"Антонина Григорьевна Голубева. Мальчик из Уржума (Повесть о детстве и юности С.М.Кирова)" - читать интересную книгу автора

И ЕГО ОБИТАТЕЛИ

В 1886 году - больше полвека тому назад - электрического света и в
больших юродах почти еще не было, а уж в Уржуме и подавно. Улицы еле-еле
освещались керосиновыми фонарями. Зимой бывало наметет на фонари снегу,
чуть огонек мерцает. От ветра и дождя фонари частенько и вовсе гасли. И в
домах тоже керосин жгли. У богатых были бронзовые и фарфоровые лампы с
цветными стеклянными абажурами, а у тех, кто попроще, - жестяные коптилки.

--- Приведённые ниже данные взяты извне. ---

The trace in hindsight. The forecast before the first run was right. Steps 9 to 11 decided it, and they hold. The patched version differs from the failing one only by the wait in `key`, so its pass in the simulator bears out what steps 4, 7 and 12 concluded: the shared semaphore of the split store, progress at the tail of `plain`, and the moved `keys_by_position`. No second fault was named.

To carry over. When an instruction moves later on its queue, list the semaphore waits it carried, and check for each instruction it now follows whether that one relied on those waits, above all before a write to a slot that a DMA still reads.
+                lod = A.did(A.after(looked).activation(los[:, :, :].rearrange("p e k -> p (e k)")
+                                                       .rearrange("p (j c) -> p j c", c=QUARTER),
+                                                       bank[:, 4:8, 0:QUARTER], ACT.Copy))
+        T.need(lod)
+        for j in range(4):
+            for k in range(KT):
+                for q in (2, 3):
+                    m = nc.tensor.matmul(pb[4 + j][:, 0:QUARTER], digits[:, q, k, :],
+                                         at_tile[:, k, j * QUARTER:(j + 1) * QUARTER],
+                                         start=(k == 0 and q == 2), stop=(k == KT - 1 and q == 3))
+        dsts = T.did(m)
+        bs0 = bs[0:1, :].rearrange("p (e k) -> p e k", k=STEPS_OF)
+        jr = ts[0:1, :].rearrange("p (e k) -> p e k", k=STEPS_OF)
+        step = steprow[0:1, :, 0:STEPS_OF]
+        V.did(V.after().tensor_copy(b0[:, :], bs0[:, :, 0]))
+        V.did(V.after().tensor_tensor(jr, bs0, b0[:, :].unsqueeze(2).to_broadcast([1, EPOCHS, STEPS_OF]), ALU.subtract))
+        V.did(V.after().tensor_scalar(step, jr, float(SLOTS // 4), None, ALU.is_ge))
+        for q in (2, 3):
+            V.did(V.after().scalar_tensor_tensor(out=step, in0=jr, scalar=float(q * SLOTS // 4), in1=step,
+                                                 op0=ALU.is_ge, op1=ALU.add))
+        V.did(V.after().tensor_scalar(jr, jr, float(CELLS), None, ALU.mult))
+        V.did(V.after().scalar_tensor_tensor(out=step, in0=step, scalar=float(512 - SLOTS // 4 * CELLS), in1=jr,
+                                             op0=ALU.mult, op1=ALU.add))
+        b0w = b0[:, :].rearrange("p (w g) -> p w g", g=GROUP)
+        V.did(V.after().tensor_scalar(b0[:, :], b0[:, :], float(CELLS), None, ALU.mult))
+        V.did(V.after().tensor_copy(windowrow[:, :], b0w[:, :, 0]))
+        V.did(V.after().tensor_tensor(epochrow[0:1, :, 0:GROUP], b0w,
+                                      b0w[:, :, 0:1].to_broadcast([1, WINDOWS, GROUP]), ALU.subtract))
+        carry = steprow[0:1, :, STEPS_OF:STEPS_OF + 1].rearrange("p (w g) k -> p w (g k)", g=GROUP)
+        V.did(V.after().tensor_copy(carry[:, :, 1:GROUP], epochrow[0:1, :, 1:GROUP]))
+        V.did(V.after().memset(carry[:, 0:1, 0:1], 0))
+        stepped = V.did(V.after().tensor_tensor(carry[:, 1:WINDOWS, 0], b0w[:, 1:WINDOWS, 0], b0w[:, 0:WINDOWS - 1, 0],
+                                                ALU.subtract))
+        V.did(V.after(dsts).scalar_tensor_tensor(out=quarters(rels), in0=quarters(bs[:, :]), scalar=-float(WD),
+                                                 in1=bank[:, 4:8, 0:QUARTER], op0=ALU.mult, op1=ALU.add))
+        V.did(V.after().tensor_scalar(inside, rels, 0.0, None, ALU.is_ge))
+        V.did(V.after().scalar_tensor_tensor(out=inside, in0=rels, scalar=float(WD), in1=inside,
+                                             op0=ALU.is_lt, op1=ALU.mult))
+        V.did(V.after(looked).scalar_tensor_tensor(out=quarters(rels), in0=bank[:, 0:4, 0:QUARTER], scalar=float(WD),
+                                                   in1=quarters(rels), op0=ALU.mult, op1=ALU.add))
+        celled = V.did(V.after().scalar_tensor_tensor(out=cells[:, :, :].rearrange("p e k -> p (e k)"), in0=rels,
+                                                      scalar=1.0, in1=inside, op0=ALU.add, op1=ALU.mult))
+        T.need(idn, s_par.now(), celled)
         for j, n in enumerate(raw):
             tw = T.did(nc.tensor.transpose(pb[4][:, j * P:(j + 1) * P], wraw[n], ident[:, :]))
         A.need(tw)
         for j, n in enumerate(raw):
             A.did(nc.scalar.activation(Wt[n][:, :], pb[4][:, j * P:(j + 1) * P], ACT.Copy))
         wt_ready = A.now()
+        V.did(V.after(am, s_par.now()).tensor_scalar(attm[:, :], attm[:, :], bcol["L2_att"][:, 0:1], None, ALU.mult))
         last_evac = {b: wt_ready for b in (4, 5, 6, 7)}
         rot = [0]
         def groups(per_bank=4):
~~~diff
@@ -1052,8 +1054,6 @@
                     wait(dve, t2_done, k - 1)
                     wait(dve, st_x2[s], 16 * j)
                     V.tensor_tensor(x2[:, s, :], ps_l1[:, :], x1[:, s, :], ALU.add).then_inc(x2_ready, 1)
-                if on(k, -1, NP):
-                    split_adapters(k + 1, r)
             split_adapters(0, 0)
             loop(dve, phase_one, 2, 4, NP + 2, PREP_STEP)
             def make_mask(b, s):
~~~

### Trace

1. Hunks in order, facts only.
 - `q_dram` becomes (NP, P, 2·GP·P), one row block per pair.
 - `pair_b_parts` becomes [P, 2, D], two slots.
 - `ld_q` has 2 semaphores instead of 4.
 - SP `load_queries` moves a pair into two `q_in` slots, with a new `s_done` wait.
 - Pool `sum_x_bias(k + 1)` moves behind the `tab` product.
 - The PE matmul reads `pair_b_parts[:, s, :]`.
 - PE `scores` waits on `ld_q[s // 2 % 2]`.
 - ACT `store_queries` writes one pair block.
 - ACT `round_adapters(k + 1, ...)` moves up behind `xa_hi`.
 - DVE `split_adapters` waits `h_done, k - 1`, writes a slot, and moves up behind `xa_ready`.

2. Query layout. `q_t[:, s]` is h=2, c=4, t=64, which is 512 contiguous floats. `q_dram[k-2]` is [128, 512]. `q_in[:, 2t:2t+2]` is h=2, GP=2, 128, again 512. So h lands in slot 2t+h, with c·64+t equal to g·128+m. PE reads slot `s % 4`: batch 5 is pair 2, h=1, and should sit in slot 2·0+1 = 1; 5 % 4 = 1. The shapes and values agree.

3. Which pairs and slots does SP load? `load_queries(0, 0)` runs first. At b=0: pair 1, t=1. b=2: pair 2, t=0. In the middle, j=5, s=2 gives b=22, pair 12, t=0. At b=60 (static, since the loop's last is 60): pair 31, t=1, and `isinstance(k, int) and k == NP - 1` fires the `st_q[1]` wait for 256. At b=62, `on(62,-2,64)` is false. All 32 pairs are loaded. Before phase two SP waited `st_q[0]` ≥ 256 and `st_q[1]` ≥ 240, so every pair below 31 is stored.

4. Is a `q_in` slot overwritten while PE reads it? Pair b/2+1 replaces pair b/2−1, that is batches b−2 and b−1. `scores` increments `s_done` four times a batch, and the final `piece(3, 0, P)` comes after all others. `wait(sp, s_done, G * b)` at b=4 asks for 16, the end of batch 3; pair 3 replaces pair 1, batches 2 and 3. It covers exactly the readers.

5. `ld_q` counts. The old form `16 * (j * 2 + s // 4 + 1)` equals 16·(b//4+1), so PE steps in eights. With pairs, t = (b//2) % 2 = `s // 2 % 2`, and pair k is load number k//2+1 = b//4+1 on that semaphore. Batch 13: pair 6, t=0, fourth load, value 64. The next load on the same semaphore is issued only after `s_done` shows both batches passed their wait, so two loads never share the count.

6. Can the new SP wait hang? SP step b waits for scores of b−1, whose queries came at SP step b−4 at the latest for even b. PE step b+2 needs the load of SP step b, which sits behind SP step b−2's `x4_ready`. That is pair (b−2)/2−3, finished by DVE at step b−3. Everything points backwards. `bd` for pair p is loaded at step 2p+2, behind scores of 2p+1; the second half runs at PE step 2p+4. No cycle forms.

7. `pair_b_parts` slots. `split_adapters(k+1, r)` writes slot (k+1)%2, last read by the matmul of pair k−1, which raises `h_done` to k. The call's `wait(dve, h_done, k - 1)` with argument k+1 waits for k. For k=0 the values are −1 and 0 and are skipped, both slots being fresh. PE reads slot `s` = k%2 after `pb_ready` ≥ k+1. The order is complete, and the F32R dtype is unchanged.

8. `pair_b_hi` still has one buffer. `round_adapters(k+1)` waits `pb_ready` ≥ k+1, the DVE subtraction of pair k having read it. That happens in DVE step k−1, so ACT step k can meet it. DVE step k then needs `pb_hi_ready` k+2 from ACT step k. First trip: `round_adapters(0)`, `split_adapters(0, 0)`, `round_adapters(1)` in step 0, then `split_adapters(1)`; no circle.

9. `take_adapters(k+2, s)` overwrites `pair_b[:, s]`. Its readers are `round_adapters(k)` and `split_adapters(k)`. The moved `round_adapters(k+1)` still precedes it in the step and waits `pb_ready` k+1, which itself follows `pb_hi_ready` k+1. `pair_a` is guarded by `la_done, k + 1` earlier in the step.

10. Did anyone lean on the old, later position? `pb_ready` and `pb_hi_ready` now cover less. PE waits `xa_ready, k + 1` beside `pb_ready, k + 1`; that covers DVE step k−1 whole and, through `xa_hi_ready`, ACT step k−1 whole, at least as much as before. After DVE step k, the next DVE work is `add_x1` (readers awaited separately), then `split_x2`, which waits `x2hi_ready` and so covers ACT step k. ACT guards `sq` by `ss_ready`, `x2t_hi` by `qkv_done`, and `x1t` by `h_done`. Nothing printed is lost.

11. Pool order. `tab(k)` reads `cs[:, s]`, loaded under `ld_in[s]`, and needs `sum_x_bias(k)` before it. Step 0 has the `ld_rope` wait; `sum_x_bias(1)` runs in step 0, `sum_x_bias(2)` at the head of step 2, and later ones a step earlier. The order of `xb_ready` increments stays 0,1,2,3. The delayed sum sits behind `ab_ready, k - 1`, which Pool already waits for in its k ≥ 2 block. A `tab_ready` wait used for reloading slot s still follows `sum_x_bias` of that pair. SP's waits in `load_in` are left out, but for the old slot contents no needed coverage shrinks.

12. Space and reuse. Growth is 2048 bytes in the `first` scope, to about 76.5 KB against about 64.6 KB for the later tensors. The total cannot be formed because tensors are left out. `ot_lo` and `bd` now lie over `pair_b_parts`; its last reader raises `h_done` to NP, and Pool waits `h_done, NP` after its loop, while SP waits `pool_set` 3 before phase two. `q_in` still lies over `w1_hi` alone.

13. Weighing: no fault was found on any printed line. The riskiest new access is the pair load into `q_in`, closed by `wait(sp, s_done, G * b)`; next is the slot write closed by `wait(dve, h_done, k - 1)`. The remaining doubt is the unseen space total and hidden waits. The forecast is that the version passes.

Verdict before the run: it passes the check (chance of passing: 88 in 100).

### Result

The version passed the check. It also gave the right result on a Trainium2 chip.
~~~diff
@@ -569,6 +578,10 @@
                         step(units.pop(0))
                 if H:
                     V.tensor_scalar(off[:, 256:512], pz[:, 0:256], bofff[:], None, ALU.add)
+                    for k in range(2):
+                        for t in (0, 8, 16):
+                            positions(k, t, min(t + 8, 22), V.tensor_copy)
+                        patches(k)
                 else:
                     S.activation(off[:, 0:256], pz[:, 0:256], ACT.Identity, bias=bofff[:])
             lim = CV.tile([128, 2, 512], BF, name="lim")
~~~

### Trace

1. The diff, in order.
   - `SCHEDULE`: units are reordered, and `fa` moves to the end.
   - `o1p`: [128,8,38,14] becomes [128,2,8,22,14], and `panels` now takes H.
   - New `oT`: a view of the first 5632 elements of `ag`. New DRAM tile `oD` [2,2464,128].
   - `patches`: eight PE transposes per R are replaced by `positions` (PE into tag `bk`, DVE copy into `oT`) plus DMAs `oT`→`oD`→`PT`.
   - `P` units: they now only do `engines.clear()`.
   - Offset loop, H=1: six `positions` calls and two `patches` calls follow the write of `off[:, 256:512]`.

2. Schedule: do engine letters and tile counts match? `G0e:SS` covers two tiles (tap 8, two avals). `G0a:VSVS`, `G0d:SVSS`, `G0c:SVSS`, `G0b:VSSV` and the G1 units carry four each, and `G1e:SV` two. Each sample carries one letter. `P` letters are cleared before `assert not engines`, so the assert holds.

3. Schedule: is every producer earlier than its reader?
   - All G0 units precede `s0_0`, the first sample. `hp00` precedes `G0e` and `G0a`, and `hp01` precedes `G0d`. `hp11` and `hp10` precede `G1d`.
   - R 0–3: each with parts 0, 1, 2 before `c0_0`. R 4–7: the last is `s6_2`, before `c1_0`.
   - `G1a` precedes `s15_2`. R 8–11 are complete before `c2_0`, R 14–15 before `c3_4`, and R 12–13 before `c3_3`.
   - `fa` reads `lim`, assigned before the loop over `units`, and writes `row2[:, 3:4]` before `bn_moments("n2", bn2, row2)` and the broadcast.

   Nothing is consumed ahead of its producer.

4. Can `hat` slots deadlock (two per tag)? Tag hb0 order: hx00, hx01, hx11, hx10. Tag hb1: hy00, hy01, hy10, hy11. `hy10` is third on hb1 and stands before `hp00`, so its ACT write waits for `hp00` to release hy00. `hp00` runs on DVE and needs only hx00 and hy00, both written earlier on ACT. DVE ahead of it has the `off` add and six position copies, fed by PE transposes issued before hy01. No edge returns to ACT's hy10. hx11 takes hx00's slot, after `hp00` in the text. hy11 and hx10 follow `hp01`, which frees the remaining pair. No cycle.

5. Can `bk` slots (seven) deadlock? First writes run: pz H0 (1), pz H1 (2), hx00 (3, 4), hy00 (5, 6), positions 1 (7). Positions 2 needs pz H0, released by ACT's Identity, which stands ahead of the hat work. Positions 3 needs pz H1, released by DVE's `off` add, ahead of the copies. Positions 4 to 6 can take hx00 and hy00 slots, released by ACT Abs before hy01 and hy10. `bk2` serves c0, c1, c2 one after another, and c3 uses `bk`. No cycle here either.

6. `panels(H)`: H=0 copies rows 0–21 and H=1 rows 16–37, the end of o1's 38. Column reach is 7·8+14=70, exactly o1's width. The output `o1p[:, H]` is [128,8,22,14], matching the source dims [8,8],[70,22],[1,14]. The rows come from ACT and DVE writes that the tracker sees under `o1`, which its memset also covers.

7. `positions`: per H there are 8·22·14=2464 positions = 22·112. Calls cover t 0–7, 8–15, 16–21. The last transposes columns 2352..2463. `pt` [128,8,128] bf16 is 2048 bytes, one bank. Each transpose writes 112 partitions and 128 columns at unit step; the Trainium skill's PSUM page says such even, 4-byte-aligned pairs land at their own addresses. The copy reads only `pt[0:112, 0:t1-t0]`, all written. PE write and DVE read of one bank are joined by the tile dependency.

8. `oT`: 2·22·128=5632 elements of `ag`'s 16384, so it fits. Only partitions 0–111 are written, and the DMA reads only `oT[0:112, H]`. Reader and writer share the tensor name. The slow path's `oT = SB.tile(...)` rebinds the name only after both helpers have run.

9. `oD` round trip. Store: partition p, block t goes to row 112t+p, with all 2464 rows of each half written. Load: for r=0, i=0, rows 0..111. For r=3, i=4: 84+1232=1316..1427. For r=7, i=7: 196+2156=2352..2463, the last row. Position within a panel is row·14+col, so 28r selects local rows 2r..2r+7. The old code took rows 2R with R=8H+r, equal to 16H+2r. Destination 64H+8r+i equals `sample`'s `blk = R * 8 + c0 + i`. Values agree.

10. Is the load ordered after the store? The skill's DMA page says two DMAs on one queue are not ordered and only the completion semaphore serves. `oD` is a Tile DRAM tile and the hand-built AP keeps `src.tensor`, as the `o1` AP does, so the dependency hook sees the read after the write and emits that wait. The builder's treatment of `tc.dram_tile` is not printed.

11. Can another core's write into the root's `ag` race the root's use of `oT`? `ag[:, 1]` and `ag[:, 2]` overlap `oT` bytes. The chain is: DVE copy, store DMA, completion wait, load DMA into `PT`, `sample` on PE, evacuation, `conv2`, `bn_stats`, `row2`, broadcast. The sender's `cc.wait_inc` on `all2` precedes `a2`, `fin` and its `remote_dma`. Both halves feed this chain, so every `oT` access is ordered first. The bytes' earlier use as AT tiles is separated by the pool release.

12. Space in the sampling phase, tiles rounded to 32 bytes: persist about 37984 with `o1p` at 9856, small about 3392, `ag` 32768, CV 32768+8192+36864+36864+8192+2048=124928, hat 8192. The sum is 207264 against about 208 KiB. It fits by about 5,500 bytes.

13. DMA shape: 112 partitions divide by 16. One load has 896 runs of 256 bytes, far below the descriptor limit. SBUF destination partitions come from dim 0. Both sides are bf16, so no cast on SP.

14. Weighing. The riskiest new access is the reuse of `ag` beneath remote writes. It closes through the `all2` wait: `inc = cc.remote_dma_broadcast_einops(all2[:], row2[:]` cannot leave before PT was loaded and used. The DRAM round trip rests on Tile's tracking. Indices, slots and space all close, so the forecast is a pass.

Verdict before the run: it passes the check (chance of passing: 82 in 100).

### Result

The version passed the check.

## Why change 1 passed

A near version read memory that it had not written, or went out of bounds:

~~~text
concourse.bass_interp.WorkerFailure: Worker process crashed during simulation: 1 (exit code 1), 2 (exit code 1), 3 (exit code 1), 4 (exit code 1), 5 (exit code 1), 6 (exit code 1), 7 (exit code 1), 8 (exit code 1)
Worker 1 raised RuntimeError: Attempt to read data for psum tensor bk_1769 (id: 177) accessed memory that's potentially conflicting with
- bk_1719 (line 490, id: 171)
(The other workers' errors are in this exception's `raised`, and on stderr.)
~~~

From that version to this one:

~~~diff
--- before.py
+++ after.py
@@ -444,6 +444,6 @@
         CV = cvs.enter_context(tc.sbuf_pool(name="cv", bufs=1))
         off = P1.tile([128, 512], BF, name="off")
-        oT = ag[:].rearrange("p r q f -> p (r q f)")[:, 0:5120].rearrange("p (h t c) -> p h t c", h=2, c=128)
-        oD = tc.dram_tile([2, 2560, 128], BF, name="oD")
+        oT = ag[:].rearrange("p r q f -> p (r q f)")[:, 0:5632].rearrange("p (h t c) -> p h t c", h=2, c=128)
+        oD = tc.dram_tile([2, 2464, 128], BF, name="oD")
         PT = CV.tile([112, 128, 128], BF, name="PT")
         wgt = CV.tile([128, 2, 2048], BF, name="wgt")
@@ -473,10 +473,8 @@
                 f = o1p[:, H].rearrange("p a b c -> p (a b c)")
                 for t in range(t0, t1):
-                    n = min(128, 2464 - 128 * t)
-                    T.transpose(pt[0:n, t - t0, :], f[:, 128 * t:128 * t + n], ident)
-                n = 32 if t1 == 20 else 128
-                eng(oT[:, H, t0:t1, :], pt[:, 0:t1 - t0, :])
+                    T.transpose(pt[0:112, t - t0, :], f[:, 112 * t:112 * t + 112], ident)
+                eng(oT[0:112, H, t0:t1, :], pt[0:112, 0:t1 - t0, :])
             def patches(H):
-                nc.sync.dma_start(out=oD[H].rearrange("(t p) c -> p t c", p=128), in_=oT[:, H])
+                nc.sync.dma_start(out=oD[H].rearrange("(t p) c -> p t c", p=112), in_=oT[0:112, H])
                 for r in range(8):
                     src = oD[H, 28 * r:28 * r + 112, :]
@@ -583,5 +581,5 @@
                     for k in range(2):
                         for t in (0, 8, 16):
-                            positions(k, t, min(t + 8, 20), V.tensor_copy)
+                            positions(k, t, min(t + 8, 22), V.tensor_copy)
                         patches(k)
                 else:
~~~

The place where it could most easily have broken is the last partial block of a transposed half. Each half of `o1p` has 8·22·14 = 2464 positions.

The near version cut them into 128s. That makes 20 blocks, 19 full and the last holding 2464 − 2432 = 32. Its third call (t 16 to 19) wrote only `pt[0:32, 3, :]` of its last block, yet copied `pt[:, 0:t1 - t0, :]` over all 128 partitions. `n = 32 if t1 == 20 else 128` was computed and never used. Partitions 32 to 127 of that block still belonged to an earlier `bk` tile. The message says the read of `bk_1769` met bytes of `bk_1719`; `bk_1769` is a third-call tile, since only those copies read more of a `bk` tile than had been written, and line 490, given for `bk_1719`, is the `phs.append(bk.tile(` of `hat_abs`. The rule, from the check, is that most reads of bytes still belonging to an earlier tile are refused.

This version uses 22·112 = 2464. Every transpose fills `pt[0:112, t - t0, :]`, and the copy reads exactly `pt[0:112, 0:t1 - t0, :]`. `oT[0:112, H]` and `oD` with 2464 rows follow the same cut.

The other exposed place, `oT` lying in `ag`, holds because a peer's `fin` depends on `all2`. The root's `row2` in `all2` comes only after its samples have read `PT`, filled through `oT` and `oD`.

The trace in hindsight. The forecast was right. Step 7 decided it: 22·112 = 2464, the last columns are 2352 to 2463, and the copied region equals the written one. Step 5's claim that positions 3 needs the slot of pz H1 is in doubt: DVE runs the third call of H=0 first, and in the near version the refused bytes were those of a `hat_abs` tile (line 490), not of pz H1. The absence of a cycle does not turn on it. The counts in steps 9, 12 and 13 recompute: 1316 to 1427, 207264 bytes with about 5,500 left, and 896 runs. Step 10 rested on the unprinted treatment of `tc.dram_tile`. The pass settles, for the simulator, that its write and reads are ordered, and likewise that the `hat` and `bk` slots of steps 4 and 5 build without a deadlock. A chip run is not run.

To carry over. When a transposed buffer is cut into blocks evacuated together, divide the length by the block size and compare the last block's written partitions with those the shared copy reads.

На улицах, особенно осенью, такая темнота и грязища была, что ни
проехать, ни пройти. Грязь до самого лета не просыхала и потом превращалась
в сухую, едкую пыль. Ну и пылища стояла в городе! Трава у дороги и листья
на деревьях в середине лета покрывались серым густым налетом.
Только и было хорошего в городе, что быстрая река Уржумка да еще
старые тополя на главной улице.
На плане, который висел в городской управе, улица эта называлась
Воскресенской, но сами уржумцы прозвали ее "Большая улица" и никакого
другого названия знать не хотели.
С первыми теплыми днями здесь, на Большой, появлялся известный всему
городу старый цыган шарманщик с облезлым зеленым попугаем, который сидел у
него на голове, вцепившись когтями в грязные курчавые волосы своего
хозяина. Старик-шарманщик останавливался под окнами купеческих домов. Во
дворы заходить ему было страшно, так как почти в каждом дворе гремел цепью
огромный злой пес. За шарманщиком по пятам бегала толпа уржумских мальчишек
с тех улиц, куда шарманщик заглядывал редко. На боковых улочках жили люди
бедные: сапожники, печники, и здесь уж, конечно, старику-шарманщику
рассчитывать было не на что. Самим еле-еле на житье хватало.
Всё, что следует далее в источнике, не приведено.